Aber jetzt wird es Zeit, nach oben zu gehen und mich auf mein Interview vorzubereiten.

ALLES STEHT KOPF

Mir bleiben noch vierzig Minuten, um vor dem ersten Interview meine Notizen noch einmal durchzugehen. Aber fassen wir kurz zusammen. Vor etwa zwei Jahren erhielt ich eine E-Mail von einem Mann namens Jakob Köllhofer, der mich einlud, an einem Projekt teilzunehmen, bei dem »Schriftsteller zu Wissenschaftlern unterschiedlicher Institute der Universität Heidelberg geschickt werden« sollten, um herauszufinden, »ob die ›Naturwissenschaften‹ in der Lage wären, ein Konzept für eine ›neue Metaphysik‹ zu entwickeln«. Ich war fasziniert von Köllhofers Gebrauch der Anführungszeichen, zugleich aber verblüfft von der Idee. Wie kann die Beobachtung der Welt und selbst die daraus folgende Reflexion und Spekulation uns je zu dem Warum der Existenz der Welt führen? Man kann die Urknall-Theorie beweisen und trotzdem nichts darüber erfahren, warum der Urknall sich ereignet hat oder warum er sich in dem betreffenden Moment ereignet hat. Oder ob er sich ereignen musste. Und selbst wenn man all das herausfände, bliebe es immer noch ein Geheimnis, was davor war, und dann wiederum davor.

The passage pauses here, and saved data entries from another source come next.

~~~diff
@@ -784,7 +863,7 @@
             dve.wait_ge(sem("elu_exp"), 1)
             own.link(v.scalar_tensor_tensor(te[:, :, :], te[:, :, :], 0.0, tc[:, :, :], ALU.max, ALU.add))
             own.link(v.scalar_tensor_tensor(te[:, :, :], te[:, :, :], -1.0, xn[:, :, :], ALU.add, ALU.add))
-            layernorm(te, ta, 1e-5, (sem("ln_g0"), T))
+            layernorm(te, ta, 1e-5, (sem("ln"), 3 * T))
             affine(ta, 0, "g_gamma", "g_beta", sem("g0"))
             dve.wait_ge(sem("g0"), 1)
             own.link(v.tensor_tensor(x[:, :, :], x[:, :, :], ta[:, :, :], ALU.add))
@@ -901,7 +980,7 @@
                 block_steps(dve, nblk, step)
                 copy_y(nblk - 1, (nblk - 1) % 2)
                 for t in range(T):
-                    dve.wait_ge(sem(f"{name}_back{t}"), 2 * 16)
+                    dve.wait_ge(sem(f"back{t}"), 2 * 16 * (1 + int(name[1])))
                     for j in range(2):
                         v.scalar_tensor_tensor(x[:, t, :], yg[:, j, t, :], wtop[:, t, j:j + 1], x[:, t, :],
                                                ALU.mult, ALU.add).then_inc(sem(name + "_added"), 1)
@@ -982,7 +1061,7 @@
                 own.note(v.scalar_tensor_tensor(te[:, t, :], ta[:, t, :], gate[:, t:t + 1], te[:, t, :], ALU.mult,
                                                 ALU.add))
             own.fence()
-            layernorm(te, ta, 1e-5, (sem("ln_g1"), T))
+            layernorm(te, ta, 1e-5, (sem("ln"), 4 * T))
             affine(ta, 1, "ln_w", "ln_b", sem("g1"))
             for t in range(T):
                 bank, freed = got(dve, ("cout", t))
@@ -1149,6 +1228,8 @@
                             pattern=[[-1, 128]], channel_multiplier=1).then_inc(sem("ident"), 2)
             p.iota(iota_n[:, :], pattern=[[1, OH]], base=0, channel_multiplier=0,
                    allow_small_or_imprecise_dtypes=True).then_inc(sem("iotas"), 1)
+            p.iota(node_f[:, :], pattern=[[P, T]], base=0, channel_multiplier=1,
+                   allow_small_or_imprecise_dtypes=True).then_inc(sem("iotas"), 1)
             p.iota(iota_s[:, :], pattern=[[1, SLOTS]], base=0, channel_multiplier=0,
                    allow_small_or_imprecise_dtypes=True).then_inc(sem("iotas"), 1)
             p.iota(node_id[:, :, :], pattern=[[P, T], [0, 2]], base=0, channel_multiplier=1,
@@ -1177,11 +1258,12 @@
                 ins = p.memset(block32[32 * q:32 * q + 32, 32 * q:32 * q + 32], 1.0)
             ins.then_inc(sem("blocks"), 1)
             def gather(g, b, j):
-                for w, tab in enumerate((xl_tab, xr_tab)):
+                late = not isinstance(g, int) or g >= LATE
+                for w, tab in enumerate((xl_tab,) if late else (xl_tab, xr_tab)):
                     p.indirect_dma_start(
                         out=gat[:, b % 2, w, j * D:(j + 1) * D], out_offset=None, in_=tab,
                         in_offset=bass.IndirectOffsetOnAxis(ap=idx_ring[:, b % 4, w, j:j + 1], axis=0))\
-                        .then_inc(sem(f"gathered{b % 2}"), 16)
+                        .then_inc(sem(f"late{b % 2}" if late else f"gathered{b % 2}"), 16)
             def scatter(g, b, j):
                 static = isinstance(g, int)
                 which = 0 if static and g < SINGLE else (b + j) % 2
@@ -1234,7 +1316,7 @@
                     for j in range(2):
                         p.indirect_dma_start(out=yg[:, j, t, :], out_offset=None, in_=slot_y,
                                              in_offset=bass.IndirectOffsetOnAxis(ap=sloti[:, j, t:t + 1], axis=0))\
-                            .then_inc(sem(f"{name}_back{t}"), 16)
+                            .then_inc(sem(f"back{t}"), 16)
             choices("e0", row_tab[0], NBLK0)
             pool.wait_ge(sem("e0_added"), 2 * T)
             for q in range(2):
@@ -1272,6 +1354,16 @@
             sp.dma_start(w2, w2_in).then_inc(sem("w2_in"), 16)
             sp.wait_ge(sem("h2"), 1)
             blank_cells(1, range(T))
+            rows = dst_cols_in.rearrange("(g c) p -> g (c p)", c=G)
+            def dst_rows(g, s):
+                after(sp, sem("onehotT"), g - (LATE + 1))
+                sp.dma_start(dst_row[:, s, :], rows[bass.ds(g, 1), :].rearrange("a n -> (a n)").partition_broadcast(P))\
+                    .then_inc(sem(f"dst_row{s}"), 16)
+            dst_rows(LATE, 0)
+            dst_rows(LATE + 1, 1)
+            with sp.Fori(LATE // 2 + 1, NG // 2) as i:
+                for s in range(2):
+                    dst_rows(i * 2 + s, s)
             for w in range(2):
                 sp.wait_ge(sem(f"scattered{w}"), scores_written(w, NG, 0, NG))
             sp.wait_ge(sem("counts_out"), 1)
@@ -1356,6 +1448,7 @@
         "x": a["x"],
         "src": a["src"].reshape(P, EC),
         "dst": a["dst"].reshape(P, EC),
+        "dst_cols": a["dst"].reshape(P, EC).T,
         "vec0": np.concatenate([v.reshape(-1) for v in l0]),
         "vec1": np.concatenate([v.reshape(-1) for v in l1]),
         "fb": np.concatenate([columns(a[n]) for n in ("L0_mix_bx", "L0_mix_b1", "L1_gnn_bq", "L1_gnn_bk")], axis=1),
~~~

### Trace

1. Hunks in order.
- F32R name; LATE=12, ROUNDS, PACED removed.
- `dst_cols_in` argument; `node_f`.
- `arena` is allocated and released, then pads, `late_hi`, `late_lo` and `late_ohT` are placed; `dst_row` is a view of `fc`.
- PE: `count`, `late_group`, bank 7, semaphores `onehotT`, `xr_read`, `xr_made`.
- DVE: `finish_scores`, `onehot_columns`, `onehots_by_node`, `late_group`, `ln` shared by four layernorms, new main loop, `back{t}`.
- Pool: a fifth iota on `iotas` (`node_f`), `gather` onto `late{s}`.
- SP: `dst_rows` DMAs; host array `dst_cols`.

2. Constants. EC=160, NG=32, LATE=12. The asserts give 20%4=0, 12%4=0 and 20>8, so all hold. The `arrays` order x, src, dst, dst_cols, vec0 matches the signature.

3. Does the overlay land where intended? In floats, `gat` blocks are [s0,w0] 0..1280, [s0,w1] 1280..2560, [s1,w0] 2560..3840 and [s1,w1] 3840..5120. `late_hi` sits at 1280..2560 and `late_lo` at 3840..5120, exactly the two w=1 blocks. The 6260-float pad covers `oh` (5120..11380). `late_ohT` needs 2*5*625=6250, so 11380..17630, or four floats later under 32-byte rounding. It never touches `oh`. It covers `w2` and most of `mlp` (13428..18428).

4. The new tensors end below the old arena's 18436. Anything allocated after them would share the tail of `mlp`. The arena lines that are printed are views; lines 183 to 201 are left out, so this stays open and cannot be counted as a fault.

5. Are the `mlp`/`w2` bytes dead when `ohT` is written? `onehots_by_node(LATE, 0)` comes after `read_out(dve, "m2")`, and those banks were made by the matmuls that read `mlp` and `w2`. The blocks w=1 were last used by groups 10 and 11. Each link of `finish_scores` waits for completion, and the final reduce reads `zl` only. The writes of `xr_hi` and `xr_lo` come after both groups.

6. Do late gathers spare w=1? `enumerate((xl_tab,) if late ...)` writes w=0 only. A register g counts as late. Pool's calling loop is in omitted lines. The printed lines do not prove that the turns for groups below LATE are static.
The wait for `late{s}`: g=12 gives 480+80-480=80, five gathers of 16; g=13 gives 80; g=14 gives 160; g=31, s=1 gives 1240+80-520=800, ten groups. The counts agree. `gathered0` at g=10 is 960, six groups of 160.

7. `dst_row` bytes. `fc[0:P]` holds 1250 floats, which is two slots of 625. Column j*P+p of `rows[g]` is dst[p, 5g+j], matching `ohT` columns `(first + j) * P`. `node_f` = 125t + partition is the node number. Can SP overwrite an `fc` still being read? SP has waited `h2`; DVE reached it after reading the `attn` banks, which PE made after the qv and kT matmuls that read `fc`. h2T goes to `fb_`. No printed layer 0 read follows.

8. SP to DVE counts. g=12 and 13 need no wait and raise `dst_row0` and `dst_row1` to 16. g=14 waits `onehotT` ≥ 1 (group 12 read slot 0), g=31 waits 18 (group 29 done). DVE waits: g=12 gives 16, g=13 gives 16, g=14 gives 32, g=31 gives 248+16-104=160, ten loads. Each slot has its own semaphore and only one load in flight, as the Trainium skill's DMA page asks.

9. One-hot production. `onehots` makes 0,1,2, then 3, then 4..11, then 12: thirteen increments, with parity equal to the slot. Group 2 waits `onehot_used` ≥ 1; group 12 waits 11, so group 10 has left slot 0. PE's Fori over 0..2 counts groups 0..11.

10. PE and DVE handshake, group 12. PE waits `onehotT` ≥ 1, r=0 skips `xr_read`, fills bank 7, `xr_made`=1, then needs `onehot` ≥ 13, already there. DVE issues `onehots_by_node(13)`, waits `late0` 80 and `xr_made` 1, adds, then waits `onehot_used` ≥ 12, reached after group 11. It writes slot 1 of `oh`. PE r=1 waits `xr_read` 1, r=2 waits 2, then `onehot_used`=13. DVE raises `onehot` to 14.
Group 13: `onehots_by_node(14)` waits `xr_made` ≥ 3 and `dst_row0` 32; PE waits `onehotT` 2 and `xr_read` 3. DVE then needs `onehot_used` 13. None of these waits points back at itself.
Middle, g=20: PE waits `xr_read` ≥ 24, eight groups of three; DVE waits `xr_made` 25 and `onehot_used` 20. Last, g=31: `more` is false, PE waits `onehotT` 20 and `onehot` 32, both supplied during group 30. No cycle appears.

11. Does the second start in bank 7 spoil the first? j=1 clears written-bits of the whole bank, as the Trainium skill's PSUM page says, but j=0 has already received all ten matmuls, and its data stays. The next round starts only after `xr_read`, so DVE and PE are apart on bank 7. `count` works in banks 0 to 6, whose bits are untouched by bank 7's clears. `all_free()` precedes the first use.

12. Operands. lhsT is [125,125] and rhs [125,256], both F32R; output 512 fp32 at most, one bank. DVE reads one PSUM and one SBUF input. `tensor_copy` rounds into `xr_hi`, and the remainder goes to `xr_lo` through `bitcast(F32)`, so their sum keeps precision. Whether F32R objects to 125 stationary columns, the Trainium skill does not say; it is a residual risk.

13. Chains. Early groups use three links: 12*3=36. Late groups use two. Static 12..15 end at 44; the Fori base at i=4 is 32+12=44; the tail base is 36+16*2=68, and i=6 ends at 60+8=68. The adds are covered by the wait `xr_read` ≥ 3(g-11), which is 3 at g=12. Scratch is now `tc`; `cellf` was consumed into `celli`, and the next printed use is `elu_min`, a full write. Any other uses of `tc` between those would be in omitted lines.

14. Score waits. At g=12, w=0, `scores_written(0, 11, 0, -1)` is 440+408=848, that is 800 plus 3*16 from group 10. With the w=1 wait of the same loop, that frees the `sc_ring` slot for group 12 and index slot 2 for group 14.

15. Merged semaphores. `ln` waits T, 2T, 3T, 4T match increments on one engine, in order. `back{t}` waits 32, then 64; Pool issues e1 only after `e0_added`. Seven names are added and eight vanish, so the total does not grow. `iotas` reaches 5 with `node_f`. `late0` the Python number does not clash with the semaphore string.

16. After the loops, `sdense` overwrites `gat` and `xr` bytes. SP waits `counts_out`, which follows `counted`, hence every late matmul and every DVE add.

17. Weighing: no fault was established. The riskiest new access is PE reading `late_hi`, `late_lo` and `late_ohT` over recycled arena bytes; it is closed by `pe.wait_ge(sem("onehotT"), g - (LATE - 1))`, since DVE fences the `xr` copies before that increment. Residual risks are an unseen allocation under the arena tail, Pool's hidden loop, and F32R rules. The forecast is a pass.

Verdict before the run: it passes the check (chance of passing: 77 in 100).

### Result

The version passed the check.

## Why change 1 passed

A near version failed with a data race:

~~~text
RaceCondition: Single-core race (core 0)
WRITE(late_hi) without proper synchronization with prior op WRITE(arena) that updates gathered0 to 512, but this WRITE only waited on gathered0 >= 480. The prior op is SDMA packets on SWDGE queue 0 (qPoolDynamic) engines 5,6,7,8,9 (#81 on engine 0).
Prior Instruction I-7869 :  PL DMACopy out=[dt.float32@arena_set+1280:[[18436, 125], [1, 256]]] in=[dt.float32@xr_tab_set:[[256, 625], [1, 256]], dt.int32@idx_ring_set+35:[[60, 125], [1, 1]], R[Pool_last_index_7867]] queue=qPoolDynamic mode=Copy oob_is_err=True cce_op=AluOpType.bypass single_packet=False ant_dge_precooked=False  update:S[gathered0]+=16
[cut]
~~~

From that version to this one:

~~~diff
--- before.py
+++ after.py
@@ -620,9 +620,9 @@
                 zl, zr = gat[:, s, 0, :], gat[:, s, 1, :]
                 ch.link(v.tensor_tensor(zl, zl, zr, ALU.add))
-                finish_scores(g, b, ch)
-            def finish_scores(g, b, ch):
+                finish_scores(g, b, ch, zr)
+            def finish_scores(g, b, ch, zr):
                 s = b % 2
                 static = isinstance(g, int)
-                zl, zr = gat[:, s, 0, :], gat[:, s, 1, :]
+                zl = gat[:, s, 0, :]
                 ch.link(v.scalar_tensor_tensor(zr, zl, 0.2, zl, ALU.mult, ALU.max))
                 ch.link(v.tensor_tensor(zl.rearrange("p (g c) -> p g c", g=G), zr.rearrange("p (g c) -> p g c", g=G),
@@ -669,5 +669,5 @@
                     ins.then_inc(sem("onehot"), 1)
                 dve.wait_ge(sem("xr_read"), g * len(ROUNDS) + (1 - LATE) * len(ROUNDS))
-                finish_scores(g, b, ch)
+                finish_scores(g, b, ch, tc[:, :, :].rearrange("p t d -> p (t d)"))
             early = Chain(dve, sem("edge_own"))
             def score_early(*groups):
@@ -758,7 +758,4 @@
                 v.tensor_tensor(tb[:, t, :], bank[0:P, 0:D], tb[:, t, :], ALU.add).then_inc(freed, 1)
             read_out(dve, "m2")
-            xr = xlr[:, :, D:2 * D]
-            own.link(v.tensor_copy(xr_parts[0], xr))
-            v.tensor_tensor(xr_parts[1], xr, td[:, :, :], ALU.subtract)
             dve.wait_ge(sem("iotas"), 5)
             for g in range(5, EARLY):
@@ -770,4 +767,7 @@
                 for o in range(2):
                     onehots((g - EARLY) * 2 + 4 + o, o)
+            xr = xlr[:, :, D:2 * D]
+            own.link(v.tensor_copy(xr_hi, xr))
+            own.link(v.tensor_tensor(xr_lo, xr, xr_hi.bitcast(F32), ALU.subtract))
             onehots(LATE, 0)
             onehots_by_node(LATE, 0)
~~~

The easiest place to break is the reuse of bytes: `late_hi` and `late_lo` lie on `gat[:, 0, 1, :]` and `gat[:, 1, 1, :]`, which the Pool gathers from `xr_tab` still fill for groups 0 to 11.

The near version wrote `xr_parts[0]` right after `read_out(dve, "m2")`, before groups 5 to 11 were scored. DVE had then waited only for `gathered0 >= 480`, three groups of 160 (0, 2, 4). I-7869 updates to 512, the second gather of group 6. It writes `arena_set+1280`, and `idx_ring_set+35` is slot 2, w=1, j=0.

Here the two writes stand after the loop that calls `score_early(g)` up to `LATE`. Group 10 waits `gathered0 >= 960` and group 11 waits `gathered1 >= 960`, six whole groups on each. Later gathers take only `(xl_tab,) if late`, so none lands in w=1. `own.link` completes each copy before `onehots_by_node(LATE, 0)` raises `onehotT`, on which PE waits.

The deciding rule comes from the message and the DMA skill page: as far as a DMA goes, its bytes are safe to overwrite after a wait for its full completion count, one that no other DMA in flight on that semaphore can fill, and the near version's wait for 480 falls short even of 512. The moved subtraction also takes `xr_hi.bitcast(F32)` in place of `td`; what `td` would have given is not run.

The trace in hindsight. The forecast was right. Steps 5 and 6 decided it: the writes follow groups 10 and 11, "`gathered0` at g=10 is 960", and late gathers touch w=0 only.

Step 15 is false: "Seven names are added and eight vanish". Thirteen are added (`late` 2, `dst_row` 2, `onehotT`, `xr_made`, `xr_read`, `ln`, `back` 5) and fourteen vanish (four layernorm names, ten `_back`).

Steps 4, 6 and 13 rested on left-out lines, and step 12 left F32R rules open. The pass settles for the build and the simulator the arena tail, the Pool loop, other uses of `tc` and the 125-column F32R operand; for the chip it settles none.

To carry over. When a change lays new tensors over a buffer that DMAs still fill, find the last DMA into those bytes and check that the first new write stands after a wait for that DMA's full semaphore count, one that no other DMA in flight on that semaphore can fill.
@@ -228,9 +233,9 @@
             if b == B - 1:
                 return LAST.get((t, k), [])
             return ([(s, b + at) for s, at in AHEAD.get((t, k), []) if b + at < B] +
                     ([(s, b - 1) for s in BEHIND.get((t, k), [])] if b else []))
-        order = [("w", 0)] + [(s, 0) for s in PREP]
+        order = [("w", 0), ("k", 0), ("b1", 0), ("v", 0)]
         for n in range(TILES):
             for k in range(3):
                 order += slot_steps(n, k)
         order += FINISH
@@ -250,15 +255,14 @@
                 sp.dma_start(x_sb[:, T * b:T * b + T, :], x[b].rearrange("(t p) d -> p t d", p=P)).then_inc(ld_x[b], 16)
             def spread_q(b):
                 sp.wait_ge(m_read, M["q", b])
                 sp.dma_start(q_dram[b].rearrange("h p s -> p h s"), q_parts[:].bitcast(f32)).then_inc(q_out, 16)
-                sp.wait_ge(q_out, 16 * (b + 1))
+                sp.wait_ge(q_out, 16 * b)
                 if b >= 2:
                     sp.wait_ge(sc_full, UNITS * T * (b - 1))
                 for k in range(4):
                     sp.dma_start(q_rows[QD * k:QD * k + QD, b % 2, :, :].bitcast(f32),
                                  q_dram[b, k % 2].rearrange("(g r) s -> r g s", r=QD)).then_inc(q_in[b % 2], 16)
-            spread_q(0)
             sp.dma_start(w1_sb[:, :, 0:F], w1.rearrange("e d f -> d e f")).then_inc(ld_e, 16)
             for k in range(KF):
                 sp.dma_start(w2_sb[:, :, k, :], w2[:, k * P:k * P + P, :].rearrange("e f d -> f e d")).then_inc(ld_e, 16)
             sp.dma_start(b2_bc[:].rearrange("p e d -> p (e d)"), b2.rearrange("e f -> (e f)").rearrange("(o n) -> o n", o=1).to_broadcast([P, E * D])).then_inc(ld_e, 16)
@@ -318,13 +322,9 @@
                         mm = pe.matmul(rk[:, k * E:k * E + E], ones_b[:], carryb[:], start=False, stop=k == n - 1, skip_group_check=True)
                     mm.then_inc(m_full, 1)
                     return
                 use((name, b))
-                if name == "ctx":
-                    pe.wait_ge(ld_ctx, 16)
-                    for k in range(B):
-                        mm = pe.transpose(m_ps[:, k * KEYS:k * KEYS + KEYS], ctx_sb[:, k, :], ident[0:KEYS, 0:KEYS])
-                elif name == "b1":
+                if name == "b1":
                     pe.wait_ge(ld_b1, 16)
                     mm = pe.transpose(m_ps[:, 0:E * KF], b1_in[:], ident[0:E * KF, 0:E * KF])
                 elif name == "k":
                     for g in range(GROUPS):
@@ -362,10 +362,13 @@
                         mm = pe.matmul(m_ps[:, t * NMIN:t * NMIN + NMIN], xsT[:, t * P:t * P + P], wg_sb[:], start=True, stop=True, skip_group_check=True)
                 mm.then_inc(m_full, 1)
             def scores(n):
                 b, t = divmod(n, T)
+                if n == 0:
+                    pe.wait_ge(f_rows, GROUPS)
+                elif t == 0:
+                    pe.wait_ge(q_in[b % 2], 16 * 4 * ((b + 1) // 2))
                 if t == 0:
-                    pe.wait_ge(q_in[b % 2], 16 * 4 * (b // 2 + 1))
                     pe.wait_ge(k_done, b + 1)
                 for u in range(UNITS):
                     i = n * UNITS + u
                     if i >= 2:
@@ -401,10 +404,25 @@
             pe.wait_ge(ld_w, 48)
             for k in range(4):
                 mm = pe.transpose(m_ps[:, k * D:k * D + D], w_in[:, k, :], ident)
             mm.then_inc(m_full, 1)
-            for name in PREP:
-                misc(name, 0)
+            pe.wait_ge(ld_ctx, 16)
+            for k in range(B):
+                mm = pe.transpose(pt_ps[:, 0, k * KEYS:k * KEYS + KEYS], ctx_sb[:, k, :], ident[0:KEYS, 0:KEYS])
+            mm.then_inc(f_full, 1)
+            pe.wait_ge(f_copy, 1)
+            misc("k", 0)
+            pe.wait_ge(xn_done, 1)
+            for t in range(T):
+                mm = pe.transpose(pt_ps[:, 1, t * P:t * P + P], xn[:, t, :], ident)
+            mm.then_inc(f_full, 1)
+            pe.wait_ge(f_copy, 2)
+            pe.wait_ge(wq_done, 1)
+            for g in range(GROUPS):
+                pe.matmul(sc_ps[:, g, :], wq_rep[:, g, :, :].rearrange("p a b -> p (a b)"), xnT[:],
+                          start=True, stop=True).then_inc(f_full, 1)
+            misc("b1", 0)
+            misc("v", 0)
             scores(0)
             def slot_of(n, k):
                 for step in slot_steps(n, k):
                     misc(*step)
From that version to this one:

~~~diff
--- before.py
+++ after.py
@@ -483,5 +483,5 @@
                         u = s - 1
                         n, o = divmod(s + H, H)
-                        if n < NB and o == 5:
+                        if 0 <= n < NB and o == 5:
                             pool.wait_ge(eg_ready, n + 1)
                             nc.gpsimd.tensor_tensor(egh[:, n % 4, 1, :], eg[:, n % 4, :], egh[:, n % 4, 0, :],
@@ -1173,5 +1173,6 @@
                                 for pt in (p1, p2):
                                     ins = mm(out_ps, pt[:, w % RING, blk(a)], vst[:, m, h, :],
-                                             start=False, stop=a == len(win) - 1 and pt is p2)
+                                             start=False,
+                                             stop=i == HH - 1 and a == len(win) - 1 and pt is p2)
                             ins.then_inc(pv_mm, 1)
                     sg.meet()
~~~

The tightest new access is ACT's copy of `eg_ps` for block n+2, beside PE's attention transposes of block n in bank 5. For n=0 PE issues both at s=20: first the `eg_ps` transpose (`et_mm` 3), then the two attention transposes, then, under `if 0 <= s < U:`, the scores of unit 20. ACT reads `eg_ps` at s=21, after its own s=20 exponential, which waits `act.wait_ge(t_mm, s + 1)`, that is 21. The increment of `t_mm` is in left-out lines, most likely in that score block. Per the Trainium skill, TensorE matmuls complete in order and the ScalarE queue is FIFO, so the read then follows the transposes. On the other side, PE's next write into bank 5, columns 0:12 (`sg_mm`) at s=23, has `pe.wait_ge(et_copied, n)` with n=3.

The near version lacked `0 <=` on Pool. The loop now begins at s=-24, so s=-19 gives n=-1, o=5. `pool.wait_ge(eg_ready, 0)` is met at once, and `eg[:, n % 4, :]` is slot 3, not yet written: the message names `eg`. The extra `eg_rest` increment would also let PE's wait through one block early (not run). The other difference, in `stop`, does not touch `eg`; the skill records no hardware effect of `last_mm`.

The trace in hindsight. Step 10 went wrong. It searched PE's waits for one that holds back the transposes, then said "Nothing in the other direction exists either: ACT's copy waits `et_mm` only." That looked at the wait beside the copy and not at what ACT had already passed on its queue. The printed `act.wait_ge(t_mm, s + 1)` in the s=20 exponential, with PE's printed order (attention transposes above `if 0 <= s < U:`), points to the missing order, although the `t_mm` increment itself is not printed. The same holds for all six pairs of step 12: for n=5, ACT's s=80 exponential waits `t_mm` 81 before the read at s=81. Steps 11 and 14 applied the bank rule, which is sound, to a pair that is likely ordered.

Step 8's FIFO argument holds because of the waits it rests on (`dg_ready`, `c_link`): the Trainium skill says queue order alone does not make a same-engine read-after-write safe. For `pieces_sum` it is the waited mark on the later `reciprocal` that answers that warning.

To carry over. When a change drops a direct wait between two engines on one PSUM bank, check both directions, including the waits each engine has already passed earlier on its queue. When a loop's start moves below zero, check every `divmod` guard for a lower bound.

Im weiteren E-Mail-Austausch stellte sich jedoch heraus, dass sich Köllhofer in erster Linie für die Frage interessierte, ob die Wissenschaft in den Köpfen der Menschen allmählich die Religion ersetzte. Das schien eher ein anthropologisches Thema zu sein als harte Wissenschaft, etwas, zu dem ich unter Umständen tatsächlich etwas beisteuern könnte. Hinzu kam, dass in der ursprünglichen Einladung gestanden hatte, Köllhofers Arbeitgeber, das Deutsch-Amerikanische Institut, könne mir dafür »ein ansehnliches Honorar« anbieten. Wer wäre nicht neugierig, was in einem solchen Satz wohl mit »ansehnlich« gemeint war? Zudem hätte ich Gelegenheit, ein paar Spitzenwissenschaftler zu treffen und mit ihnen über das menschliche Bewusstsein zu sprechen.

Denn das Bewusstsein fasziniert mich schon seit einigen Jahren, ich brenne förmlich darauf, über das Thema zu reden und nachzudenken. Womit ich sagen will, dass ich seit ein paar Jahren im Gespräch mit Riccardo Manzotti bin und mit ihm eine der intensivsten und längsten Debatten meines Lebens führe. Und bei der Rückkehr in unser Hotelzimmer machte ich jetzt tatsächlich, als ich mich an den kleinen Schreibtisch dort setzte, den Fehler, vor der Durchsicht meiner Notizen über Sabina Pauen noch meine E-Mails zu checken. Und natürlich war eine Mail von Riccardo eingetroffen, mit einem Link zu einer Rezension des Philosophen Alva Noë über den Film Alles steht Kopf. Eine Filmkritik von einem Philosophen bekommt man nicht alle Tage zu lesen, daher machte ich gleich anschließend den nächsten Fehler, indem ich, statt Pauens Aufsatz über »Object Categorization and Socially Guided Object Learning in Infancy« noch einmal zu lesen, diese Kritik überflog.